Friday 1 February 2008

Simply smashing

Sometimes I wish I was Greek. Then maybe I wouldn't feel so goofy about smashing crockery. I was angry today, and thought "I'll smash some plates" which seemed a very satisfying thought and much more productive then anger turned in on myself (you know the thoughts "i think I'll smash me"). So. Smashing plates....... but sadly I've missed the boat. The impulse has left and all my crockery is still in tact. I was lying on the couch you see, but my husband was home and I was too embarassed to do it in front of him. Then I started planning.... we live kinda close to our neighbours so I'd have to shut the doors and windows. Then I would need to shut the dog away so he didn't hurt his injured paw further, wear some flip flops, find the crappy crockery (I mean I'd regret it if I smashed Nanna's plates), and find a corner that was easy to clean up. It all seemed too much for someone who couldn't manage to peel herself off the couch. So I just stayed there and cried instead.

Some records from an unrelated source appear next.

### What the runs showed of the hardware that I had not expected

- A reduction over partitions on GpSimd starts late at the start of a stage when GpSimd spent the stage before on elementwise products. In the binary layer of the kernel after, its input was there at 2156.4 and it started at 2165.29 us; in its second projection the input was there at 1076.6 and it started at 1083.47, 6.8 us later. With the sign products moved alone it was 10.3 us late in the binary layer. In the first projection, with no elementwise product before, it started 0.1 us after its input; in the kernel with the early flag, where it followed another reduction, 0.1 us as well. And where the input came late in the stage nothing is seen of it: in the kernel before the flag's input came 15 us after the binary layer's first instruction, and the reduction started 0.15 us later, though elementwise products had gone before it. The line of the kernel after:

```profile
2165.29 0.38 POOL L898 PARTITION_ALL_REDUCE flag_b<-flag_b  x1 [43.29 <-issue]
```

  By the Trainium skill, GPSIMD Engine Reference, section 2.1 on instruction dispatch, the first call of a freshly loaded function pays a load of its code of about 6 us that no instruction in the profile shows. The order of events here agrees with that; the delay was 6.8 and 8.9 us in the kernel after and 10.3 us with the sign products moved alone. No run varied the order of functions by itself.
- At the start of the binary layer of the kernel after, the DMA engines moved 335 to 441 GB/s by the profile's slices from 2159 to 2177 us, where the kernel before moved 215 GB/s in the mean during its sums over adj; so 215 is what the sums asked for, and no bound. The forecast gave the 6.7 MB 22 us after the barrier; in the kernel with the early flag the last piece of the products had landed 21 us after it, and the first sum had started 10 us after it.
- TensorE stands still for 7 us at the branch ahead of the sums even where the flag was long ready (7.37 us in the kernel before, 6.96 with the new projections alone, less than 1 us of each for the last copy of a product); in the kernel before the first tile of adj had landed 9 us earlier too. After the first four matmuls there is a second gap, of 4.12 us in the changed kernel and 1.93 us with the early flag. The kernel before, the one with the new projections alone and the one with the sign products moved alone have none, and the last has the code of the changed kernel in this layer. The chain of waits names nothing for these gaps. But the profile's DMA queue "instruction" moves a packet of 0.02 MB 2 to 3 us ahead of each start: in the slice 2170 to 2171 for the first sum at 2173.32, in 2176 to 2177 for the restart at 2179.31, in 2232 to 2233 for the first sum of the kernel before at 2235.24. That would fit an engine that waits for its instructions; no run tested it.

But in a similar (less violent) messiness. I did sensory play at school with my little autistic friends. "Sensory Play" is the name we give it to make it sound legit. It involved covering one desk in shaving cream and putting marbles in it, putting out a big bucket of rice with toys in it, putting out a big bucket of soapy water with toys in it, covering the floor of a corner of the room in packing filler (you know those little styrophoam bits), putting out a foot spa, and putting out a tray of tiny shells to run their hands through. It was great. This kid just went up to the massive pile of shaving cream and scooped up a handful and rubbed it all over his uniform and then all through his hair and over his face. He he heeeee. I know how to give kids a fun time. Another one just stuck his hands in the rice and started chucking it about. He liked it falling on his head and watching it bounce on the floor.

As you can imagine the room was a little messy when we were finished. But that is why we pay for cleaners. The kids were very happy, and once the froth had settled, they were quite calm too.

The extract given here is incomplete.